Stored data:

━━━━━━

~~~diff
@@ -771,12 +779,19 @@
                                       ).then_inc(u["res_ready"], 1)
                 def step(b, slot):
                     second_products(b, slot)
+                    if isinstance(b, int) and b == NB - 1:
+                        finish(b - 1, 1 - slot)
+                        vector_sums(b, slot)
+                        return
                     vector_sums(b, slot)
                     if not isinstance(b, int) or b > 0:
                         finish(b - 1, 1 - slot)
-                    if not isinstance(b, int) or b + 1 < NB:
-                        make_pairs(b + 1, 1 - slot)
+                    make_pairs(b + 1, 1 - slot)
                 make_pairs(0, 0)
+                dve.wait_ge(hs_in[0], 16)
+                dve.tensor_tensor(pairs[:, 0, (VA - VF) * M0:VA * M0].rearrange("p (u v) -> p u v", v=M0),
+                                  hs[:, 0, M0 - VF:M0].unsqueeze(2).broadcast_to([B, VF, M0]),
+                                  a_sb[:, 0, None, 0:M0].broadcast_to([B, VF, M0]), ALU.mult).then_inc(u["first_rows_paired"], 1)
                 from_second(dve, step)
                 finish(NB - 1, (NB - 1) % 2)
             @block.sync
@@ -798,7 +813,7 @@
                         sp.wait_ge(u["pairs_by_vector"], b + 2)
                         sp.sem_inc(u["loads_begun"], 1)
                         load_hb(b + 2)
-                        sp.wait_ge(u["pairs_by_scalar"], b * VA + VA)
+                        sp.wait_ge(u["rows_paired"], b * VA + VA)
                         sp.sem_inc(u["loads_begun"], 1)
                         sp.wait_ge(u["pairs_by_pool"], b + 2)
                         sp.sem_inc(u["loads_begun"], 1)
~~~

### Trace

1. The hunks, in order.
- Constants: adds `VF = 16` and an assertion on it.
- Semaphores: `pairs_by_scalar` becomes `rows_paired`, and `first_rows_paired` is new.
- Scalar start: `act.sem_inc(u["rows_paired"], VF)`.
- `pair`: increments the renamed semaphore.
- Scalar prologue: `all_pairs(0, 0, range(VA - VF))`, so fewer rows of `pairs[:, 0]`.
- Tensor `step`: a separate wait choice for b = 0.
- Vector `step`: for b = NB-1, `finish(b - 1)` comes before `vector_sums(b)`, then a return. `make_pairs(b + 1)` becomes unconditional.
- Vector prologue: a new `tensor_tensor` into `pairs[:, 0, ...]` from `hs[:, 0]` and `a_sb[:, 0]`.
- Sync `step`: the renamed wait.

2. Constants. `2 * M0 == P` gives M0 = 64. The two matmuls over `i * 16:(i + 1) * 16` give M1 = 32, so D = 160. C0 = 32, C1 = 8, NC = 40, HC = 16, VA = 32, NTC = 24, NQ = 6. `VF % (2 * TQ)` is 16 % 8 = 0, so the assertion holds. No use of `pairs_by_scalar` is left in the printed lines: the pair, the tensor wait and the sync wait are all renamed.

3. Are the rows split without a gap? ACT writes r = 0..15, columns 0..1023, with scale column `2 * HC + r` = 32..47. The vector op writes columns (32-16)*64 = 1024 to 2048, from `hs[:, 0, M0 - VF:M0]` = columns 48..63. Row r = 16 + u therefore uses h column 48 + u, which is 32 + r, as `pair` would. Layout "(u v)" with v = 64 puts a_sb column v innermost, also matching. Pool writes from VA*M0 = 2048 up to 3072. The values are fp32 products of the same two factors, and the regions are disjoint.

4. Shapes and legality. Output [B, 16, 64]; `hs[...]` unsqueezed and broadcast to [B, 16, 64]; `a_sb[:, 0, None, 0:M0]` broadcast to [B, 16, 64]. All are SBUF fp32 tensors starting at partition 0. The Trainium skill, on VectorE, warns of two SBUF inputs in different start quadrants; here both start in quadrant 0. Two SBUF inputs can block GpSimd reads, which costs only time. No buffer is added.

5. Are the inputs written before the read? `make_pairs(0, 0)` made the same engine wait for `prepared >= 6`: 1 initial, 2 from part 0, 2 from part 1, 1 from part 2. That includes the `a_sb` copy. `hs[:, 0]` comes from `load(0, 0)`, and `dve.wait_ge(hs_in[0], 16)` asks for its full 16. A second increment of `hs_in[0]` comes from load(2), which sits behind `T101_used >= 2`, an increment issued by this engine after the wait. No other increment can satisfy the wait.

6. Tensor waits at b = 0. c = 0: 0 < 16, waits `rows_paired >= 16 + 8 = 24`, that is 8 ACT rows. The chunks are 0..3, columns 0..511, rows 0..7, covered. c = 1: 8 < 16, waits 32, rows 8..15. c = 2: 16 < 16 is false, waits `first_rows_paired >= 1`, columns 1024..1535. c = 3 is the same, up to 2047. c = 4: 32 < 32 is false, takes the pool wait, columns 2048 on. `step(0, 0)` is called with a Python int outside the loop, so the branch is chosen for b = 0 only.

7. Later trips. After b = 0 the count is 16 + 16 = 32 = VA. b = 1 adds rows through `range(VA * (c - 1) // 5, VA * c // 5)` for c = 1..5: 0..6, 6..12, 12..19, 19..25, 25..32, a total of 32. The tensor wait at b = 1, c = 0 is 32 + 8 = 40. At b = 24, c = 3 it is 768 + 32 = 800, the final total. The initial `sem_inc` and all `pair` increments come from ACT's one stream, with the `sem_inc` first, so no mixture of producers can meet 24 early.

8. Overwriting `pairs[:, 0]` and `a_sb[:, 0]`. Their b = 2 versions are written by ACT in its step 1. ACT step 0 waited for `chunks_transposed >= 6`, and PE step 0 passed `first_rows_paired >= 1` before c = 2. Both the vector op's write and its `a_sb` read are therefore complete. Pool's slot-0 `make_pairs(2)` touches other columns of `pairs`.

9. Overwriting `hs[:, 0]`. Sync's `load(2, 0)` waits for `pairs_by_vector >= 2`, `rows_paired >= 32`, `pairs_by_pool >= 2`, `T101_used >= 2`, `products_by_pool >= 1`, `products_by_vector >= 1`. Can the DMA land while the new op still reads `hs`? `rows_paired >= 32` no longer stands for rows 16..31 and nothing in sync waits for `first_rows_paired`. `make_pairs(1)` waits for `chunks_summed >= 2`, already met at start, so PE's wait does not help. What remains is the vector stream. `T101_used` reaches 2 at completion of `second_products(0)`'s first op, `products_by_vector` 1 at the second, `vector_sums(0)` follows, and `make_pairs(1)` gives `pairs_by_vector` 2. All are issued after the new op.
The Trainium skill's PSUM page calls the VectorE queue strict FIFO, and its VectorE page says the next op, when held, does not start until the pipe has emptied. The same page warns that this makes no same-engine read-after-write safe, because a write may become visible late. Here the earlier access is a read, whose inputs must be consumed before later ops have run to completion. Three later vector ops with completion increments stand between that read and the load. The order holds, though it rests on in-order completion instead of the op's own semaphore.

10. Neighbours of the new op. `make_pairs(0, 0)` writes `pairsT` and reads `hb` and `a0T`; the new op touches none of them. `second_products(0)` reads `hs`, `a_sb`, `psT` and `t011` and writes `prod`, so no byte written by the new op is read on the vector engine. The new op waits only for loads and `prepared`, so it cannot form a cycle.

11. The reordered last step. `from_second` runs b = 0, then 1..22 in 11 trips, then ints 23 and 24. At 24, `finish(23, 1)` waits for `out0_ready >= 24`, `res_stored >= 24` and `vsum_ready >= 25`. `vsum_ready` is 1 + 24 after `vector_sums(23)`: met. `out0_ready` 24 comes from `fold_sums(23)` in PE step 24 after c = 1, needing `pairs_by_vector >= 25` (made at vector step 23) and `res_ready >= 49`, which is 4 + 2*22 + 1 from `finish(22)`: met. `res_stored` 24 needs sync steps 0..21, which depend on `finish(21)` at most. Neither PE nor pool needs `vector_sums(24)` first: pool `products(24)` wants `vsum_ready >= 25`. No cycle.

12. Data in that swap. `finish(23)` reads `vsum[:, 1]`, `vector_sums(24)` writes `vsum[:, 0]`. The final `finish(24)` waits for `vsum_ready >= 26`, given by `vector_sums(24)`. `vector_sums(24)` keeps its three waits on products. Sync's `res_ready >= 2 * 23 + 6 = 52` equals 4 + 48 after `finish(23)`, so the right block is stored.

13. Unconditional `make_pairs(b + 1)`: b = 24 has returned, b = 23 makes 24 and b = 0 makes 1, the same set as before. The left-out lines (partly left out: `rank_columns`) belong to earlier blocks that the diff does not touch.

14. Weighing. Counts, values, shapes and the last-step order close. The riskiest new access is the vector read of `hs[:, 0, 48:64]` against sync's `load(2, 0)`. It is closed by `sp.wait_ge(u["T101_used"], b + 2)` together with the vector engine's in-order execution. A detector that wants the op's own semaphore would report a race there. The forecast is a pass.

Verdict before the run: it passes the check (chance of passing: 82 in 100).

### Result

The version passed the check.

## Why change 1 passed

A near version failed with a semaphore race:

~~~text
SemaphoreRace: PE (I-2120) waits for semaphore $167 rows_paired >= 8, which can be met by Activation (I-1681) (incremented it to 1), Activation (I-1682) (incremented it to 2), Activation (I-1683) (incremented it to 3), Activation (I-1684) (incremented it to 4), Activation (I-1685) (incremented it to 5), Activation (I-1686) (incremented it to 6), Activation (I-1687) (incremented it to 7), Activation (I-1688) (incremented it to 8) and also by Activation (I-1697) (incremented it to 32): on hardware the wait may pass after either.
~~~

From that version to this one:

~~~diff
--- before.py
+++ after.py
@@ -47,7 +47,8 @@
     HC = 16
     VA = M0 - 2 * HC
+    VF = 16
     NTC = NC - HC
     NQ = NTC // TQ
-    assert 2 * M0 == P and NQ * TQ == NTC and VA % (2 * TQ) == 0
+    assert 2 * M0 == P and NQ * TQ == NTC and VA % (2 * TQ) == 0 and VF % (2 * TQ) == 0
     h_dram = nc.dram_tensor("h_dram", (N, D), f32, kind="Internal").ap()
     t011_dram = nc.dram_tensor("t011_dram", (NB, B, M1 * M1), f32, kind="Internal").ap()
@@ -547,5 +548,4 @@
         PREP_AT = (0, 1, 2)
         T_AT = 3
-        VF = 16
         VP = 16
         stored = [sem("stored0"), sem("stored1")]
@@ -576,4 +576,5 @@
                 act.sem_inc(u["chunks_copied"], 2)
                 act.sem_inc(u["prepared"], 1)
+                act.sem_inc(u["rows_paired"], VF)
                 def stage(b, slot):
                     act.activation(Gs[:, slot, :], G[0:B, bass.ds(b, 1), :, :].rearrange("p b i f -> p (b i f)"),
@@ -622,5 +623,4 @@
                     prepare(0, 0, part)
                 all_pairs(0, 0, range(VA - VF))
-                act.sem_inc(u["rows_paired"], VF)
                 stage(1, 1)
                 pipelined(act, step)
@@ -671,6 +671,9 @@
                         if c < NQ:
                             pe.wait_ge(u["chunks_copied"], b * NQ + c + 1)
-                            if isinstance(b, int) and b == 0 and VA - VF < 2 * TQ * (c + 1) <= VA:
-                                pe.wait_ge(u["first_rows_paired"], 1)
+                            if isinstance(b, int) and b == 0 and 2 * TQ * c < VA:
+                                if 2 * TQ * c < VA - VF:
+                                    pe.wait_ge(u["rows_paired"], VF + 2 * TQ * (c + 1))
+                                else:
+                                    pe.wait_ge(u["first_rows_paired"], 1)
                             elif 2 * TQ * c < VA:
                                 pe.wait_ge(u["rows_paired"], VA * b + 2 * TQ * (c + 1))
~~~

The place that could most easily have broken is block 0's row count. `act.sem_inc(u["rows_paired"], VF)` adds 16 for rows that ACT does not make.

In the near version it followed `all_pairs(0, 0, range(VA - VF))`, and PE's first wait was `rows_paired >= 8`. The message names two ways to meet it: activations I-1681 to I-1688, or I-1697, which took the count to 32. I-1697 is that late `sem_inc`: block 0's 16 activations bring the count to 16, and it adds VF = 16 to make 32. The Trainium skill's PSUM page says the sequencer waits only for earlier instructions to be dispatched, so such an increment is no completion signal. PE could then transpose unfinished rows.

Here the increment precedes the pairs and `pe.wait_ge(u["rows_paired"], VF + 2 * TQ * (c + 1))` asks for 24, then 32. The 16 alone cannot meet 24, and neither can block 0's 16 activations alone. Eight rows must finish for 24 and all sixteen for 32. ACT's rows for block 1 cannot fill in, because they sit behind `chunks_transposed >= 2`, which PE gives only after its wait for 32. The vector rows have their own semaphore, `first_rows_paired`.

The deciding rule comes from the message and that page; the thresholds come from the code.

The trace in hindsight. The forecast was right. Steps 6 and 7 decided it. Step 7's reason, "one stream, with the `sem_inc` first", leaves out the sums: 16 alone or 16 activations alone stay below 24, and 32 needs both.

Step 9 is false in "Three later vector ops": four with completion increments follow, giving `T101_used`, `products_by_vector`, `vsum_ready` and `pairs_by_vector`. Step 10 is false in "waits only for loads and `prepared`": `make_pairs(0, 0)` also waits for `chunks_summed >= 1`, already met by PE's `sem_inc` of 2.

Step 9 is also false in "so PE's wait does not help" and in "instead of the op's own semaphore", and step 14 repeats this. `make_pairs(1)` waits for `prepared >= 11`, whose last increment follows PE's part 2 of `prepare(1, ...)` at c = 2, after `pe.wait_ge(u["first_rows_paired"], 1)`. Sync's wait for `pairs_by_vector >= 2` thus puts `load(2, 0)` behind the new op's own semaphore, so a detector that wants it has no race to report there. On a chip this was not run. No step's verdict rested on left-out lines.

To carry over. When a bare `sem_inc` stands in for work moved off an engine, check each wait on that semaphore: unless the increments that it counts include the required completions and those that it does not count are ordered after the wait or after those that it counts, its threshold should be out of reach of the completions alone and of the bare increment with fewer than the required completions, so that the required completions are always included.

━━━━━━

Your reply is to repeat, unchanged, the lines above running from the one with "the renamed semaphore." up to and including the one with "3. Are the rows".

- `pair`: increments the renamed semaphore.
- Scalar prologue: `all_pairs(0, 0, range(VA - VF))`, so fewer rows of `pairs[:, 0]`.
- Tensor `step`: a separate wait choice for b = 0.
- Vector `step`: for b = NB-1, `finish(b - 1)` comes before `vector_sums(b)`, then a return. `make_pairs(b + 1)` becomes unconditional.
- Vector prologue: a new `tensor_tensor` into `pairs[:, 0, ...]` from `hs[:, 0]` and `a_sb[:, 0]`.
- Sync `step`: the renamed wait.

2. Constants. `2 * M0 == P` gives M0 = 64. The two matmuls over `i * 16:(i + 1) * 16` give M1 = 32, so D = 160. C0 = 32, C1 = 8, NC = 40, HC = 16, VA = 32, NTC = 24, NQ = 6. `VF % (2 * TQ)` is 16 % 8 = 0, so the assertion holds. No use of `pairs_by_scalar` is left in the printed lines: the pair, the tensor wait and the sync wait are all renamed.

3. Are the rows split without a gap? ACT writes r = 0..15, columns 0..1023, with scale column `2 * HC + r` = 32..47. The vector op writes columns (32-16)*64 = 1024 to 2048, from `hs[:, 0, M0 - VF:M0]` = columns 48..63. Row r = 16 + u therefore uses h column 48 + u, which is 32 + r, as `pair` would. Layout "(u v)" with v = 64 puts a_sb column v innermost, also matching. Pool writes from VA*M0 = 2048 up to 3072. The values are fp32 products of the same two factors, and the regions are disjoint.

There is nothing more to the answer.